Note: taIWWan will be sharing excerpts from David Barry Temple's sci-fi novel, A Western Metempsychosis, about time travelers who go back in history to rescue the human race from fascists, imperialists, and capitalists. 

In this scene, the time travelers work on Hitler's ideology with subliminal persuasion after his incarceration for the Beer Hall Putsch. With the spirit of Rosa Luxemburg and Samuel Wallenstein within, Hitler and Hess alter Mein Kampf.


At night, his conscience worked on him, relaxing him to doze off. In one dream, he was on a train within minutes of a Finland Station though he had never been to Finland. He was the main attraction when the train arrived with every eye upon him. He went out to stand on the caboose platform to wave. The station itself was gray and pink stucco held up by slim columns that branched where they met the roof. His last thought before awakening was that the station did not suit him well.
“This could be you,” he heard a female voice within him say, as he stood and shuttered peeing in the pot provided. He could quickly seize control of events, too, a wakeful voice said. “You could become a mench,” a third voice whispered as he returned to sit on the cot and contemplate his dream. Then, the penny dropped: he realized what he had dreamed: He was Vladimir Ilyich Ulyanov, Lenin, steaming into St. Petersburg after an eight day trip from Zurich to start the socialist revolution.                              
“Rudolph, I had the strangest dream a few nights ago,” said Adolph during his confidant’s next visit to prison. “I know how to convert the German volk to socialism without simply killing off the old individualism, the entrepreneurial and managerial classes left from Weimar liberalism.”
“The community of the volk, Herr Hitler?” asked Rudolph detecting a shift in Adolf’s philosophy.
“They should be used, not destroyed. The state could control without owning, guided by a single party, but could the economy be planned and directed without dispossessing the propertied classes.”
“Yes, I see your point. There cannot be socialism without a civil war.”
“Did I say that?” questioned Adolph.
“It sounded like that was what you meant,” retorted Rudolph looking askew.
“We cannot find and travel the road from individualism to socialism without revolution; that is what the dream told me.”
“Your dream, Herr Hitler?”
“I understand Lenin now,” Adolph went on, pacing the cell, hands clasped behind his back. “Marx and Lenin had the right goal, but had chosen the wrong route.”
“Instead of destroying the bourgeois and the kulak, they must use it and let it destroy itself as the workers bore from within, fire their bosses, and share the profits.”
“That is a marvelous idea, Herr Hitler.” Rudolph wrote down every word Adolph said on a pad.
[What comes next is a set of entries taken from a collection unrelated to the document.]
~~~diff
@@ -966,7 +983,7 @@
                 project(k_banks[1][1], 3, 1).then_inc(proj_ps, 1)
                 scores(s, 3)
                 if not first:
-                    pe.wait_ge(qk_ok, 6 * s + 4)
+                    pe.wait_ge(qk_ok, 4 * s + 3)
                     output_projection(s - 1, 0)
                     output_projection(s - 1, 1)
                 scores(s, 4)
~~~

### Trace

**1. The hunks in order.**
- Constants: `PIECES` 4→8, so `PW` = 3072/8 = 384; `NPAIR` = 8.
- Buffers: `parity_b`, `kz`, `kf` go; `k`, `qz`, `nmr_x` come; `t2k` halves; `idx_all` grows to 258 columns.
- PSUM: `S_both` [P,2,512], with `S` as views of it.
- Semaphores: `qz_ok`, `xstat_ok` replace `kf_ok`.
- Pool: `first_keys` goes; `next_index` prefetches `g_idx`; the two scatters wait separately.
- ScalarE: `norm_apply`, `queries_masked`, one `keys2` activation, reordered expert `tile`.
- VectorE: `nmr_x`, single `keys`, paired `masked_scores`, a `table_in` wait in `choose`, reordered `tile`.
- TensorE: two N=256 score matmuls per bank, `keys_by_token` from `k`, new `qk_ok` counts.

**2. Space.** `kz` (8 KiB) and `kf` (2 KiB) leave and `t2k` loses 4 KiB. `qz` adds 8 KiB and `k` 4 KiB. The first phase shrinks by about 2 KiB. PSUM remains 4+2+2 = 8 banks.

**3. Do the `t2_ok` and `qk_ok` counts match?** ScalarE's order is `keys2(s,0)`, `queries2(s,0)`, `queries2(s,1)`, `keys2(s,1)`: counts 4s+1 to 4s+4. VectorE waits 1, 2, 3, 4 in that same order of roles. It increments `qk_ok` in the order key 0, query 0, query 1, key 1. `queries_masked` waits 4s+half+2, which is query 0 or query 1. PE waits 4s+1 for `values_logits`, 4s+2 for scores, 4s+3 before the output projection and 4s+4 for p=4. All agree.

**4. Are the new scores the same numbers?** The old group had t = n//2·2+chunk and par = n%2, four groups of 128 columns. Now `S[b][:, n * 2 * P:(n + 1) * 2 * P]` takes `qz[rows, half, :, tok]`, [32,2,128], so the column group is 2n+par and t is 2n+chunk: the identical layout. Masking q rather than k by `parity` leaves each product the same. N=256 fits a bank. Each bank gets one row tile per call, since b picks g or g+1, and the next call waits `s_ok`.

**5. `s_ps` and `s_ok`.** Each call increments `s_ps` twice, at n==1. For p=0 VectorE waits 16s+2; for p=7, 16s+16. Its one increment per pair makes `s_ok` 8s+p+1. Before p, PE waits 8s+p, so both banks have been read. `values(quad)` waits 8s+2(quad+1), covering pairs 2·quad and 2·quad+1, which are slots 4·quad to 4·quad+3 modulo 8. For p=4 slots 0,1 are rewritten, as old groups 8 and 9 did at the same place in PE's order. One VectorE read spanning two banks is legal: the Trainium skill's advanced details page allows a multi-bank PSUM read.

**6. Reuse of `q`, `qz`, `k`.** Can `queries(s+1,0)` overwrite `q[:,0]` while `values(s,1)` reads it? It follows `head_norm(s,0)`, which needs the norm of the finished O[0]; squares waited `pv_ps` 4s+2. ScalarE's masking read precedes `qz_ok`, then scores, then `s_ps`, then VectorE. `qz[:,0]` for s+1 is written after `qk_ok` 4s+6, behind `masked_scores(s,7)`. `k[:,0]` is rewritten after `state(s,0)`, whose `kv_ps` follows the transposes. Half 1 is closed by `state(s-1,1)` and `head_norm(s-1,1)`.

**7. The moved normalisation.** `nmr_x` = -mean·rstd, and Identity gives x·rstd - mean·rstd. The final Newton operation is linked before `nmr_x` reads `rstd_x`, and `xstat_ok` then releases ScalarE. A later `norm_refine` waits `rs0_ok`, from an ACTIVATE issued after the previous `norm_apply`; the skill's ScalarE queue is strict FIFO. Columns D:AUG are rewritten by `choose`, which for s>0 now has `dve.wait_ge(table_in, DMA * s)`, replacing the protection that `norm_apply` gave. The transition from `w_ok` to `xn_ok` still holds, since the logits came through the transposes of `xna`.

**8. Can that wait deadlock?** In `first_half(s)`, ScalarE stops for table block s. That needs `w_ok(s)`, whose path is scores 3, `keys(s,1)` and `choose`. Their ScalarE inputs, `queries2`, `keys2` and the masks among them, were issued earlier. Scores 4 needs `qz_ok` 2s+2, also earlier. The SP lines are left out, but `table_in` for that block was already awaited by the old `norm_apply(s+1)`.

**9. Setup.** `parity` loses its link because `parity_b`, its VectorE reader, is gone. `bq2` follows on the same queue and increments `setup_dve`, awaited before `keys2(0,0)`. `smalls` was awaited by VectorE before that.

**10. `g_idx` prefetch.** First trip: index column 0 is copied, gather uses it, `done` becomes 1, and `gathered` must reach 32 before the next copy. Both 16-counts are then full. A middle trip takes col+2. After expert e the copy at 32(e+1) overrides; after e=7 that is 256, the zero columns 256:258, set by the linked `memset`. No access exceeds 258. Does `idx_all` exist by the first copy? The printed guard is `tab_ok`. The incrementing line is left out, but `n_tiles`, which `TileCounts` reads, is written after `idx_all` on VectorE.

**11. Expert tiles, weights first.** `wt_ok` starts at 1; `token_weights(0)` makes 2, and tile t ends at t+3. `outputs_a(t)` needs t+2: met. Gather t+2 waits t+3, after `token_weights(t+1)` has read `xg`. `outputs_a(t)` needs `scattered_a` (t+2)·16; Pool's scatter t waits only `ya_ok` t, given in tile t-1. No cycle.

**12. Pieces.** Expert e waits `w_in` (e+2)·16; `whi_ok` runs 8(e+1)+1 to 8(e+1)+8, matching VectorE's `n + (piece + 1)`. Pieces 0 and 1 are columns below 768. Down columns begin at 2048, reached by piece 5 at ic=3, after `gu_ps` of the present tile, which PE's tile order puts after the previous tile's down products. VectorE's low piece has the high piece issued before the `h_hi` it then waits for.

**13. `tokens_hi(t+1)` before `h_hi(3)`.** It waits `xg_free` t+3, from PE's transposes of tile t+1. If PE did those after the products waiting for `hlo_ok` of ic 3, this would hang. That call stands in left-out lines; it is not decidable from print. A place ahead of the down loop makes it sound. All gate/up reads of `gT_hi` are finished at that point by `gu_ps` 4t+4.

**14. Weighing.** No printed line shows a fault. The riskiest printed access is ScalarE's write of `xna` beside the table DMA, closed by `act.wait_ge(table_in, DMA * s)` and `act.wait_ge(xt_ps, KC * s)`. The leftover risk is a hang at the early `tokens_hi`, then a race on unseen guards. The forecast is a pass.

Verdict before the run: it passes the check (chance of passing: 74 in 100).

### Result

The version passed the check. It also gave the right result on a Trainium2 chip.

It would become Mein Kampf the way Rosa Luxemburg would have had it.
“Why the Jews aren’t Germany’s enemy at all! Their social awareness will help all volk realize our ideals. Bourgeois Jewish businessmen and women aside-“
“Let’s not forget the rising of the women!” interrupted Rudolph. 
“Of course not! All volk, men and women, will be appreciated by the rising proletariat so long as they are not blood-suckers,” said Adolf struck with the realization of what he was saying, yet dubious of it coming from his own mouth.
“But aren’t the Jews scum, Herr Hess?”
“Indeed not, Herr Hitler; they are part of the German fabric!” confirmed Rudolph himself perplexed by the contradiction Hitler expounded.
“Yes, I see,” replied Adolph, stopping in his tracks, looking as if he had bitten his tongue.
 In their heads, the dopamine was gushing through their brains like beer in a rathskeller, but like drunks in a midnight choir, when they awoke the next morning, they wondered what they had been thinking the night before.
      It was easier for the time traveler to sway Adolph in his prison confinement, isolated as he was from his followers, but Rudolph brought dissonance in with him. It was one step back for every two steps forward when they conversed and Mein Kampf was regularly edited from what Adolf thought he meant and what he really said. As Rudolph drew him back to fascist anti-Semitic ideals, the progressive influences in their consciousnesses usually prevailed.

Sunday, May 21, 2017

Excerpt: Decadence in Weimar Germany

Note: taIWWan will be sharing excerpts from David Barry Temple's sci-fi novel, A Western Metempsychosis, about time travelers who go back in history to rescue the human race from fascists, imperialists, and capitalists. 
In this scene, the time travelers have just been re-joined by Earl in the body of a German Lieutenant. His mission is to transmigrate into Hitler and re-write history. Imagine if the communists won the revolution in Germany instead of the capitalists capitulating to fascism, just as Clinton's Democrats did to Sanders which resulted in Trump?  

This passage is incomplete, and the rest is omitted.